> Exercise description: Search the entries for the word "call". Copy each line in which it is found.

(Dataset records)
[Start of Attachment]

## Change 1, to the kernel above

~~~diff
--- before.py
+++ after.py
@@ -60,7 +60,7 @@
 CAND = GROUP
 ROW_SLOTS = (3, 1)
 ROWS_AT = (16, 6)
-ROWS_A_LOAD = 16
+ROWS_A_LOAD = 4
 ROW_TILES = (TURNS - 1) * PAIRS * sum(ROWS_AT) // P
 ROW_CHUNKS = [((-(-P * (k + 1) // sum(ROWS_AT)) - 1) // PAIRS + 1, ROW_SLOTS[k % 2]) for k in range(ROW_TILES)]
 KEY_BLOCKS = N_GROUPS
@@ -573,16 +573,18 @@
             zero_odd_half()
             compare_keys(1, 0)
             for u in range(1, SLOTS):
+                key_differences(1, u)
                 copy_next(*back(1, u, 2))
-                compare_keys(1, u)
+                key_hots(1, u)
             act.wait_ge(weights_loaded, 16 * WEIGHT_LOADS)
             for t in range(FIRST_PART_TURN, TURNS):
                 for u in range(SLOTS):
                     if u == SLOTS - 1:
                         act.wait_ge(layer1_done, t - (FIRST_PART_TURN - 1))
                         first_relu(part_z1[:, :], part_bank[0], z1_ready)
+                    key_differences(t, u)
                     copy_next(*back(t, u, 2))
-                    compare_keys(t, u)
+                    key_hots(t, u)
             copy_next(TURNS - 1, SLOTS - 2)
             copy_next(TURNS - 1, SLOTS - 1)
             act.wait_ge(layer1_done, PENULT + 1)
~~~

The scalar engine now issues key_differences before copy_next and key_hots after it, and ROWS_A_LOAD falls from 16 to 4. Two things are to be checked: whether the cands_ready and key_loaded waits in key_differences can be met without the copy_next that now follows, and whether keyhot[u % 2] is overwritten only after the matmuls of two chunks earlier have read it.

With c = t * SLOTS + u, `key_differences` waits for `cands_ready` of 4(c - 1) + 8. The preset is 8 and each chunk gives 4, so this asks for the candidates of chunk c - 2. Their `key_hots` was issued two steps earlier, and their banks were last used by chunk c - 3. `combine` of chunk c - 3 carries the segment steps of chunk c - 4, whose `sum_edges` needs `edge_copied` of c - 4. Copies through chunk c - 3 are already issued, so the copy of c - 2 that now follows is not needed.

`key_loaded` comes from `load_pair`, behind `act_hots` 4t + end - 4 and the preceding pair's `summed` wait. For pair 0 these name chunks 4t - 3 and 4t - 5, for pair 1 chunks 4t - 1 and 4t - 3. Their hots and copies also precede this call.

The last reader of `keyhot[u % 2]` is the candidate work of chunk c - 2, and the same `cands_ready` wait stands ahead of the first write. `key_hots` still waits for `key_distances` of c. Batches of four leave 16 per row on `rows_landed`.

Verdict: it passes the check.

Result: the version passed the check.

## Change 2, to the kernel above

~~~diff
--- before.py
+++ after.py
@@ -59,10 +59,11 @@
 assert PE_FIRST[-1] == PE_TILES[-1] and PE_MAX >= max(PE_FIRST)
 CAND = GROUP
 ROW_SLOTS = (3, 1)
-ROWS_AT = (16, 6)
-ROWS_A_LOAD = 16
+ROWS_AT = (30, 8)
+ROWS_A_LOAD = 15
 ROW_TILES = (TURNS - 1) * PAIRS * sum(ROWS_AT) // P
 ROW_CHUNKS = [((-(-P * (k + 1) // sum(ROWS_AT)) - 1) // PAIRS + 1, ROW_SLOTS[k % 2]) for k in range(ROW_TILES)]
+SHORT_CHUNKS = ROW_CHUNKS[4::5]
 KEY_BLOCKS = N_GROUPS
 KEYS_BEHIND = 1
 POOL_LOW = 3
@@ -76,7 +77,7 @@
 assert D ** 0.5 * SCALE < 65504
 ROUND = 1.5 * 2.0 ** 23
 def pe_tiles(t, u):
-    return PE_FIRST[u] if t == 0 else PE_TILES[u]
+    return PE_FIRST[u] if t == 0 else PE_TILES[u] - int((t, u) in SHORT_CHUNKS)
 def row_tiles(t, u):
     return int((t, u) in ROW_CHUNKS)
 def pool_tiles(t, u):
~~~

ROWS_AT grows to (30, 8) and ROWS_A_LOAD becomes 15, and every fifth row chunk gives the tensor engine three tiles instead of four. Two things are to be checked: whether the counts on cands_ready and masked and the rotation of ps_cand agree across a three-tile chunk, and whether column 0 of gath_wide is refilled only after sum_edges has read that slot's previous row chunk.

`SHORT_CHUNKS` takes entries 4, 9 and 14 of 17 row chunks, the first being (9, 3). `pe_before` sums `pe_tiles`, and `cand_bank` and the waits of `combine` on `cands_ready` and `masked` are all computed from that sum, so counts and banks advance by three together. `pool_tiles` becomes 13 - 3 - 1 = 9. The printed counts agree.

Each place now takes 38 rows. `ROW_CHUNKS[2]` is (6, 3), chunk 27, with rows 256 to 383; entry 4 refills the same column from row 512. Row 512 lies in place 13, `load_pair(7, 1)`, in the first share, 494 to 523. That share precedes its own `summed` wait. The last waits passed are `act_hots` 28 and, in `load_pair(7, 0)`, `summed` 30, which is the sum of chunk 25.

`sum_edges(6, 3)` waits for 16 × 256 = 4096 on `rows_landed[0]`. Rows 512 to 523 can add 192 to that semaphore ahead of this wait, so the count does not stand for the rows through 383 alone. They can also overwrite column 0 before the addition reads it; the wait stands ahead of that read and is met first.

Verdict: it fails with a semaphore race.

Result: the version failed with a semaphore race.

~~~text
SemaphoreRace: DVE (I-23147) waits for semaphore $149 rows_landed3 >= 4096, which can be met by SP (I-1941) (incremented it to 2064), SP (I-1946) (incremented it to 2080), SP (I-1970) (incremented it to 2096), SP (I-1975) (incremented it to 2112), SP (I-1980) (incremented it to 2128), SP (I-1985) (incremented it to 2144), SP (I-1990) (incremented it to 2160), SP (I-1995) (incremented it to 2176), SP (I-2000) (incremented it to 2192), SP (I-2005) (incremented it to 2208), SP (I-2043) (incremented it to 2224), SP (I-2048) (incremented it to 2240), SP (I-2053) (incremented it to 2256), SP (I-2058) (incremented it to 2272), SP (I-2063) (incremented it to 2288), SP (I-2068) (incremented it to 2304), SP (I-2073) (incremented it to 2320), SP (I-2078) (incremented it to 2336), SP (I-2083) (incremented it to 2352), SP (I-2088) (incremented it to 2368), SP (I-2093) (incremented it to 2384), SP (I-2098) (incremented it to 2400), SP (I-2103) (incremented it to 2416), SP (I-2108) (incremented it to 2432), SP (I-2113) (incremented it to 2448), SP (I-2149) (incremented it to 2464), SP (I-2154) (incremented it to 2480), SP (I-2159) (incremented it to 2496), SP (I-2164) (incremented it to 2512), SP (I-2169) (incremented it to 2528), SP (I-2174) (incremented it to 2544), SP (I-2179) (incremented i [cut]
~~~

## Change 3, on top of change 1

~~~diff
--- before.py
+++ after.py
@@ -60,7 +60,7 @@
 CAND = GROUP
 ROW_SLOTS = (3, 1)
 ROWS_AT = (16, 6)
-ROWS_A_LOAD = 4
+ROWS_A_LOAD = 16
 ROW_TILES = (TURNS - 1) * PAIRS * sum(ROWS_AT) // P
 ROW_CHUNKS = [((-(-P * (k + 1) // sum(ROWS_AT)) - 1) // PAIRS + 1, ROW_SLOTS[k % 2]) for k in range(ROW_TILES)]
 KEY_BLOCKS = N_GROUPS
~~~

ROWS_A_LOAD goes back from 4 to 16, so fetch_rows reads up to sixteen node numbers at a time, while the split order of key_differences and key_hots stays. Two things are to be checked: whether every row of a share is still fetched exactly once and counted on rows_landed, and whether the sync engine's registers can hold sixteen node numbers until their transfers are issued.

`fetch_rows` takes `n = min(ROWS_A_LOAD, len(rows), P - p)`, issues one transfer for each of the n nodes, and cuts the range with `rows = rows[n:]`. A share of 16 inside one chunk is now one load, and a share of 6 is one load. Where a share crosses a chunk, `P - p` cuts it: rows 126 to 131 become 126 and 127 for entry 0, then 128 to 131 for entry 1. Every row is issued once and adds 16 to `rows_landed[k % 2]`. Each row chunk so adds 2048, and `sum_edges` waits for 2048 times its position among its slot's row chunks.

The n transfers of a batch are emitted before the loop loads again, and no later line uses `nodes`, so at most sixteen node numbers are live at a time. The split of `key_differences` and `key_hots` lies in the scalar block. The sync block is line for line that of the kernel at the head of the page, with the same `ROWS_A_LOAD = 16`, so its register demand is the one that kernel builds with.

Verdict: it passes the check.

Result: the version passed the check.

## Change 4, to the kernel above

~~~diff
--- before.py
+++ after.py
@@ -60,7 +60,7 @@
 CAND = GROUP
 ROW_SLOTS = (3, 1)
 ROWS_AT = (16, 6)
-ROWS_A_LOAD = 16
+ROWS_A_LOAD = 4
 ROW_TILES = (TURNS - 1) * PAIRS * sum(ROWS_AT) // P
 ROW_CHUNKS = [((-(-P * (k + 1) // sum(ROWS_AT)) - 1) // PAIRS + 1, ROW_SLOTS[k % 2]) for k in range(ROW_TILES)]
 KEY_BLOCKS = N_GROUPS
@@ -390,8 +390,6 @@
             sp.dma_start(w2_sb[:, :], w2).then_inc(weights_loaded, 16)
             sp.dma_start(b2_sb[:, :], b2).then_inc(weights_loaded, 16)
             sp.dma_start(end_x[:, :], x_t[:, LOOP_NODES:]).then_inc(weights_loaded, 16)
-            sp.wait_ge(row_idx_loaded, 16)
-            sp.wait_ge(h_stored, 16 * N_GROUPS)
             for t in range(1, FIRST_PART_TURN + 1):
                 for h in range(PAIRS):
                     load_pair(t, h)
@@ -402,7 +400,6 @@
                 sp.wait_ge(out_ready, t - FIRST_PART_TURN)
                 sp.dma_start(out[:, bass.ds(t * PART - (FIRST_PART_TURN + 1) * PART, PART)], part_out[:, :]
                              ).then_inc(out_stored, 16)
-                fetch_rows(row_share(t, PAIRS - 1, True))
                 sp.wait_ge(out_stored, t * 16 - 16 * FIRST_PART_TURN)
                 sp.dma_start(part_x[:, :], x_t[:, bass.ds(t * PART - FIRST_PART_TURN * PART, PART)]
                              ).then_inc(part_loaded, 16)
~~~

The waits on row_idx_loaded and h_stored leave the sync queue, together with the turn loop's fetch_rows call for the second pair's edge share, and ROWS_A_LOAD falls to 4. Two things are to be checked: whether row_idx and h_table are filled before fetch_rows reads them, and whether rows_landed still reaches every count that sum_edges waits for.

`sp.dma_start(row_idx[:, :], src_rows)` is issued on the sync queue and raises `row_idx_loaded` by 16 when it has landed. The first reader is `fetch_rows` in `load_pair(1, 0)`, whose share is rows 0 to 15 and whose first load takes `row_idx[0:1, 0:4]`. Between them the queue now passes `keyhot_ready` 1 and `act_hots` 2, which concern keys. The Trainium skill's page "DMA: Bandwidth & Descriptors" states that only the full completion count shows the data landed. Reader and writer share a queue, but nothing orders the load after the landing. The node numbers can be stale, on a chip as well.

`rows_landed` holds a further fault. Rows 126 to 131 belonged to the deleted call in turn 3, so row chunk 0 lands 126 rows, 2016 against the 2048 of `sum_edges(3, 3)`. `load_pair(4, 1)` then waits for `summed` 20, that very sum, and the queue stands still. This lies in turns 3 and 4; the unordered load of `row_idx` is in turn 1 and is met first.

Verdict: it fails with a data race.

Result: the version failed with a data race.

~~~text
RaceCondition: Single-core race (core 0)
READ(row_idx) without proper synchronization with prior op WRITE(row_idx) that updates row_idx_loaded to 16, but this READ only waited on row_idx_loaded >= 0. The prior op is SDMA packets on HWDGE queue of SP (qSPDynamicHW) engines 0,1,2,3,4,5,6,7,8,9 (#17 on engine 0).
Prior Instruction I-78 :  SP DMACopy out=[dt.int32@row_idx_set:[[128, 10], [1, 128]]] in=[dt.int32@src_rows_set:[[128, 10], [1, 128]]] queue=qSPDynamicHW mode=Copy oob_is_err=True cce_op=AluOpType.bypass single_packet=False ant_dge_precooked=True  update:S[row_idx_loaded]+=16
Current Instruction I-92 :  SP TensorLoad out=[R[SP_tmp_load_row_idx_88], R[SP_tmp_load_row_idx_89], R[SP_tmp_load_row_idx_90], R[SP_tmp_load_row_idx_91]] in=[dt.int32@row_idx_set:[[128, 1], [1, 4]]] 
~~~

[End of Attachment]

> Finished exercise:
`key_loaded` comes from `load_pair`, behind `act_hots` 4t + end - 4 and the preceding pair's `summed` wait. For pair 0 these name chunks 4t - 3 and 4t - 5, for pair 1 chunks 4t - 1 and 4t - 3. Their hots and copies also precede this call.
The waits on row_idx_loaded and h_stored leave the sync queue, together with the turn loop's fetch_rows call for the second pair's edge share, and ROWS_A_LOAD falls to 4. Two things are to be checked: whether row_idx and h_table are filled before fetch_rows reads them, and whether rows_landed still reaches every count that sum_edges waits for.
`rows_landed` holds a further fault. Rows 126 to 131 belonged to the deleted call in turn 3, so row chunk 0 lands 126 rows, 2016 against the 2048 of `sum_edges(3, 3)`. `load_pair(4, 1)` then waits for `summed` 20, that very sum, and the queue stands still. This lies in turns 3 and 4; the unordered load of `row_idx` is in turn 1 and is met first.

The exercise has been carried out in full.